Limitations & Future Work¶
- Benefits are highly dependent on the premise of "extreme visual token redundancy." In scenarios that are not high-resolution or where targets are sparse across the screen, the compression potential and efficiency gains may diminish.
- ⚠️ Supervision construction relies on ground truth boxes + OmniParser filtering for patch labels; training data quality is constrained by the detector. For interfaces without clear element boxes (e.g., graphics-heavy or game UIs), the bbox supervision path may fail.

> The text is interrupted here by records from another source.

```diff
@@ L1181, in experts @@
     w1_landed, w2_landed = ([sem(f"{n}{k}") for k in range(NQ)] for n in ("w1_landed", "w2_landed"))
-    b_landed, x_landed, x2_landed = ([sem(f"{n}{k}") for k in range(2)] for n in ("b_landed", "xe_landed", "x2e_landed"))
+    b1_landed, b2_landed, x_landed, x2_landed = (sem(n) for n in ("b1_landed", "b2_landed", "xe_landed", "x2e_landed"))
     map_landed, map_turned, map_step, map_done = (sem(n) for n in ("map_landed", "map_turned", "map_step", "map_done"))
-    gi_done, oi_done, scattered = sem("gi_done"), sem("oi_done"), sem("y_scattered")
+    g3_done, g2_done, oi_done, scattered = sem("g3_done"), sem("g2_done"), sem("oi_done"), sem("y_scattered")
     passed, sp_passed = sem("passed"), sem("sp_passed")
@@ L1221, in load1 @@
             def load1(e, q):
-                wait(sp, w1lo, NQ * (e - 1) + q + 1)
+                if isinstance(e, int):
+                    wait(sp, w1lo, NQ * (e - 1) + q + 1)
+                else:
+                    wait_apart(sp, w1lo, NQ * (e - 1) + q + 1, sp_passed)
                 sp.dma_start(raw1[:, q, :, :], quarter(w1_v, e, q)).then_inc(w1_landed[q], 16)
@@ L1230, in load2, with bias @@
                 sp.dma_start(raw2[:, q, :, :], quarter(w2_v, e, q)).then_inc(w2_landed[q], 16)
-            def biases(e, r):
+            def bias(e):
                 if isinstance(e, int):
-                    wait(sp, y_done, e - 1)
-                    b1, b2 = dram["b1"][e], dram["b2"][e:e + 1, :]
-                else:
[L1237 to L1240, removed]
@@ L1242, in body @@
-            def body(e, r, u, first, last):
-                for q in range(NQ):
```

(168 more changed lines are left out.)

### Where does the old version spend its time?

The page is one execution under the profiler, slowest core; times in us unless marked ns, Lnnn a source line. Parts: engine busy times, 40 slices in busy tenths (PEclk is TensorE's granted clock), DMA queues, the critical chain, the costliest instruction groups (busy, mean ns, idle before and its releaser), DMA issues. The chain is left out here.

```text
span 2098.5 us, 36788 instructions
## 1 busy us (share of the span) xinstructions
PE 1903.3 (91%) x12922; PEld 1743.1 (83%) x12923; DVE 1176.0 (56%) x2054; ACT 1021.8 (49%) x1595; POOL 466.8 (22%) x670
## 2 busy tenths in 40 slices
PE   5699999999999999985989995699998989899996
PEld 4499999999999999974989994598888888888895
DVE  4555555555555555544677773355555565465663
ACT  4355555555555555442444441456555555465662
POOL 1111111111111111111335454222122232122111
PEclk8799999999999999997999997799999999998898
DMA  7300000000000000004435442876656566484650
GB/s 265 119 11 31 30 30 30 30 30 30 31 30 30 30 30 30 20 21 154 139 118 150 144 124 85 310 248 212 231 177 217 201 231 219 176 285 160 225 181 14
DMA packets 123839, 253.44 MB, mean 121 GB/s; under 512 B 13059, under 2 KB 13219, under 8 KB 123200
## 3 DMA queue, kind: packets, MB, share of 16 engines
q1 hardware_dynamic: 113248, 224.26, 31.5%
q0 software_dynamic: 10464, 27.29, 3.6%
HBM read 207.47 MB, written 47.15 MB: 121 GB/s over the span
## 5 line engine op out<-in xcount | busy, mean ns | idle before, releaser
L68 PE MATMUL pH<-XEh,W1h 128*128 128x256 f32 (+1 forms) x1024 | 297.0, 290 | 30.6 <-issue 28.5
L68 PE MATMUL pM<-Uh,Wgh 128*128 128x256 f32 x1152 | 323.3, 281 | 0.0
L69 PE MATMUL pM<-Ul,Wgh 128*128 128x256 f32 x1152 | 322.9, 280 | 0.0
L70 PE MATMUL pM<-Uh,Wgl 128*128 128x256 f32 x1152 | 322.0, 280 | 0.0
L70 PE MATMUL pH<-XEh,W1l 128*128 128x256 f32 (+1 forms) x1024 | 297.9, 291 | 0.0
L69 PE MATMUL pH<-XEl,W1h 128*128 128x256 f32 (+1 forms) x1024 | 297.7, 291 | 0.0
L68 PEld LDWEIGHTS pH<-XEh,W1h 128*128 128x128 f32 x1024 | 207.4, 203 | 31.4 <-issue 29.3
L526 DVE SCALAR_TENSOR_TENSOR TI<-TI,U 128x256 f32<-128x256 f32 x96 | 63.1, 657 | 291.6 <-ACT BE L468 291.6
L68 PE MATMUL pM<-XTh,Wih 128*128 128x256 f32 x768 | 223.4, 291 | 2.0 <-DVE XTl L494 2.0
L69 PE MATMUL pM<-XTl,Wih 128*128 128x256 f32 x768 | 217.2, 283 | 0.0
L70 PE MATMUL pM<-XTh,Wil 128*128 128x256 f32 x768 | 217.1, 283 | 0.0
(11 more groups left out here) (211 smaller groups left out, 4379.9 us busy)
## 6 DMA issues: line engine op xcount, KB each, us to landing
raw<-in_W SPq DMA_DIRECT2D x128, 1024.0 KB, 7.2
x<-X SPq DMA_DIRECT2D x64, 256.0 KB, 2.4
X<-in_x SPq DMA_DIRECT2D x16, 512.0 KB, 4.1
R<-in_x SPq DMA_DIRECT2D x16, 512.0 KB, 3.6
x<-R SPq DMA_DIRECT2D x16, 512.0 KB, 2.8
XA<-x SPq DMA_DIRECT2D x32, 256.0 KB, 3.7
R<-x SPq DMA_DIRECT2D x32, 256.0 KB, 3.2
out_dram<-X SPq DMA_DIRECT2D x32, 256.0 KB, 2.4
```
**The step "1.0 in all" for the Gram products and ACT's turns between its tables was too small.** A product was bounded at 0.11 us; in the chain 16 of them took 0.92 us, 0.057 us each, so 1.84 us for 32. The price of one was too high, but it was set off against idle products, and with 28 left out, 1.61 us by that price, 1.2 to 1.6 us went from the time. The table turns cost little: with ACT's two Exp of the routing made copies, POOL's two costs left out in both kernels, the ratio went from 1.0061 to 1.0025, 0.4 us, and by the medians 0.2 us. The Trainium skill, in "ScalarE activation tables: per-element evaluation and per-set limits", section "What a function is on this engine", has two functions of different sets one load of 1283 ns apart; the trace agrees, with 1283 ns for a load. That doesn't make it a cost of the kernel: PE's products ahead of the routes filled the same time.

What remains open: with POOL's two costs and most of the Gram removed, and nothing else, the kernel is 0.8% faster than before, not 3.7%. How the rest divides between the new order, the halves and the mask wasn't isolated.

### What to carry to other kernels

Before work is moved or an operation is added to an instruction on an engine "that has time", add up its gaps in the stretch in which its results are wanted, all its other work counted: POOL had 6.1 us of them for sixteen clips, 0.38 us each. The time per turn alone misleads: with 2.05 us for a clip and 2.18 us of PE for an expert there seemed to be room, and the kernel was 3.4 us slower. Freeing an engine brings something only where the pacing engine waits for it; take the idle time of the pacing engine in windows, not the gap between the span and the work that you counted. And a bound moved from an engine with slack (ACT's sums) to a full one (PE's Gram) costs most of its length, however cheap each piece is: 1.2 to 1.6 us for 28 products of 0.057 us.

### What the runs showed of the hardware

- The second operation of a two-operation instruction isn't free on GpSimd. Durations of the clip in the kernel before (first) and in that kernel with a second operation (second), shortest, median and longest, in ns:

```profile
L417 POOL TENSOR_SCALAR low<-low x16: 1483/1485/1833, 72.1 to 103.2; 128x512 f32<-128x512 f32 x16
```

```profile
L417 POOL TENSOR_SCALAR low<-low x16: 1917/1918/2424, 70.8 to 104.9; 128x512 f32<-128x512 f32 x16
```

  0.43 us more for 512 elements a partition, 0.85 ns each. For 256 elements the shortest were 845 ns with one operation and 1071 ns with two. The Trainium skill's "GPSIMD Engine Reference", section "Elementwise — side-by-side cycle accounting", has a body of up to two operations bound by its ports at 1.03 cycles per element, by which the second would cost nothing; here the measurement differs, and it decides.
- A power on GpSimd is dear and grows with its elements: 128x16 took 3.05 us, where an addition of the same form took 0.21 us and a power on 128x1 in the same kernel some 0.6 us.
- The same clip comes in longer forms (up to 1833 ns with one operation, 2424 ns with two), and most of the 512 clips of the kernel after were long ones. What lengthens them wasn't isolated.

- "Instruction-to-patch" assumes the target is uniquely identified by a single instruction; whether single-round saliency selection is sufficient for multi-step reasoning or multi-target grounding remains unexamined.
- At extremely low retention rates (e.g., 10%), the number of POSPAD placeholder tokens increases (the ablation shows 315 POSPAD tokens at 25% retention). The trade-off between marginal compression gains and positional approximation errors warrants further analysis.
Related Work & Insights¶
- vs General visual token pruning (Fast-V / HiPrune / Vision-Zip): These are designed for natural images and remove tokens based on attention or redundancy. They collapse in UI grounding due to breaking positional continuity (Fast-V drops 81.6% on SS-Pro); FocusUI preserves position with POSPAD, resulting in almost no drop.
- vs GUI-Actor: FocusUI reuses its coordinate-agnostic action head but adds instruction-conditioned visual token selection, presenting the action head with fewer, more relevant candidate patches, improving ScreenSpot-Pro by +3.7 for the same size.
- vs ShowUI's UI-graph prior: FocusUI adopts the union-find approach to suppress homogeneous regions but transforms it from "token merging" to a dense supervision signal fused with instruction-conditional bbox overlap to train an independent scorer, rather than merging tokens during the forward pass.
Rating¶
- Novelty: ⭐⭐⭐⭐ First to establish efficient UI grounding as a task; POSPAD is a genuine innovation for positional continuity.
- Experimental Thoroughness: ⭐⭐⭐⭐ Covers four benchmarks, multiple backbones, various retention rates, and detailed ablations with clear efficiency/accuracy curves.
- Writing Quality: ⭐⭐⭐⭐ Motivation is empirically driven by two studies; method and figures correspond clearly.
- Value: ⭐⭐⭐⭐ Computational costs of high-res screenshots are the biggest pain point for UI agents; elastic token budgets + zero-intrusion integration are highly practical.